Advantage and limitation

Our study introduces a precise XGBoost model, meticulously developed to predict AIS progression within three years in elderly hypertensive patients with TIA. This model utilizes a rigorous workflow and focuses on key PDHIs. We conducted an in-depth analysis of the non-linear interactions between these PDHIs, elucidating their collective impact at an individual level in the assessment of AIS risk within this demographic. Our study also has some limitations. First, our findings were derived from a single-center dataset, which may limit the generalizability of our results. Multi-center studies with diverse patient cohorts would be beneficial in validating and refining our predictive model. Second, our analysis was primarily centered on the pairwise interactions among variables. The investigation into more complex interactions involving more than two factors, as well as the establishment of thresholds for interaction effects, remains unexplored. These elements are key areas for our future research efforts. Third, although our XGBoost model shows promising results, machine learning offers possibilities for further improvement. Future research could explore alternative models and reassess feature importance to potentially enhance our findings.

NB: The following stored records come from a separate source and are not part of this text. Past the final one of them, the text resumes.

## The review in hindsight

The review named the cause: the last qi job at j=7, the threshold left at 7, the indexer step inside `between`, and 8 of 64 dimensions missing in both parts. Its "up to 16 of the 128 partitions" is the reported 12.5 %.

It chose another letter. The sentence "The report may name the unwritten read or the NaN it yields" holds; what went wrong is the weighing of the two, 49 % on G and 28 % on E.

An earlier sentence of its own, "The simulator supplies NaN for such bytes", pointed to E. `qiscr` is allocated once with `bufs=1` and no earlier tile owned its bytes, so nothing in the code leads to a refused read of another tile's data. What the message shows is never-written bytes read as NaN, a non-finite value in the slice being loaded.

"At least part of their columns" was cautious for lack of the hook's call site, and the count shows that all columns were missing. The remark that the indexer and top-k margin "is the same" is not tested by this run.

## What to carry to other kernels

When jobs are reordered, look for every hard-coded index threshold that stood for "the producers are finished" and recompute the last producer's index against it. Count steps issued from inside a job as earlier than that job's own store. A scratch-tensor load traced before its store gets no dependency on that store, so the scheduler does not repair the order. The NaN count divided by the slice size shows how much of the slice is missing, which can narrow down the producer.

Last, we recognize the potential influence of additional factors such as nutrition, socioeconomic, and psychosocial elements on the onset of AIS. Integrating these factors into our analysis could improve the predictive accuracy and offer a more comprehensive understanding of AIS risk in elderly hypertensive patients with TIA.

Conclusion

We developed an optimized XGBoost model using selected PDHIs (XGB-PDHIs), which performed competitively against more complex models incorporating a wider range of variables. This indicates the efficacy of the XGB-PDHIs in capturing the primary key variations necessary for accurate AIS prediction over a three-year period in elderly hypertensive patients with TIA. Through model interpretability analysis and SHAP interaction value plots, our study revealed the importance of nonlinear interactions among SIRI, HCT, RDW_CV, PLT, BAS_p, IG_p, and EOS in assessing AIS risk within this demographic. The XGB-PDHIs model, notable for its robust performance and practicality, provides a valuable contribution to predicting AIS risk by enabling more targeted screening and personalized risk assessment. Future work should focus on validating these findings in larger, multicenter studies and further investigating the interaction mechanisms that link key PDHIs to AIS risk.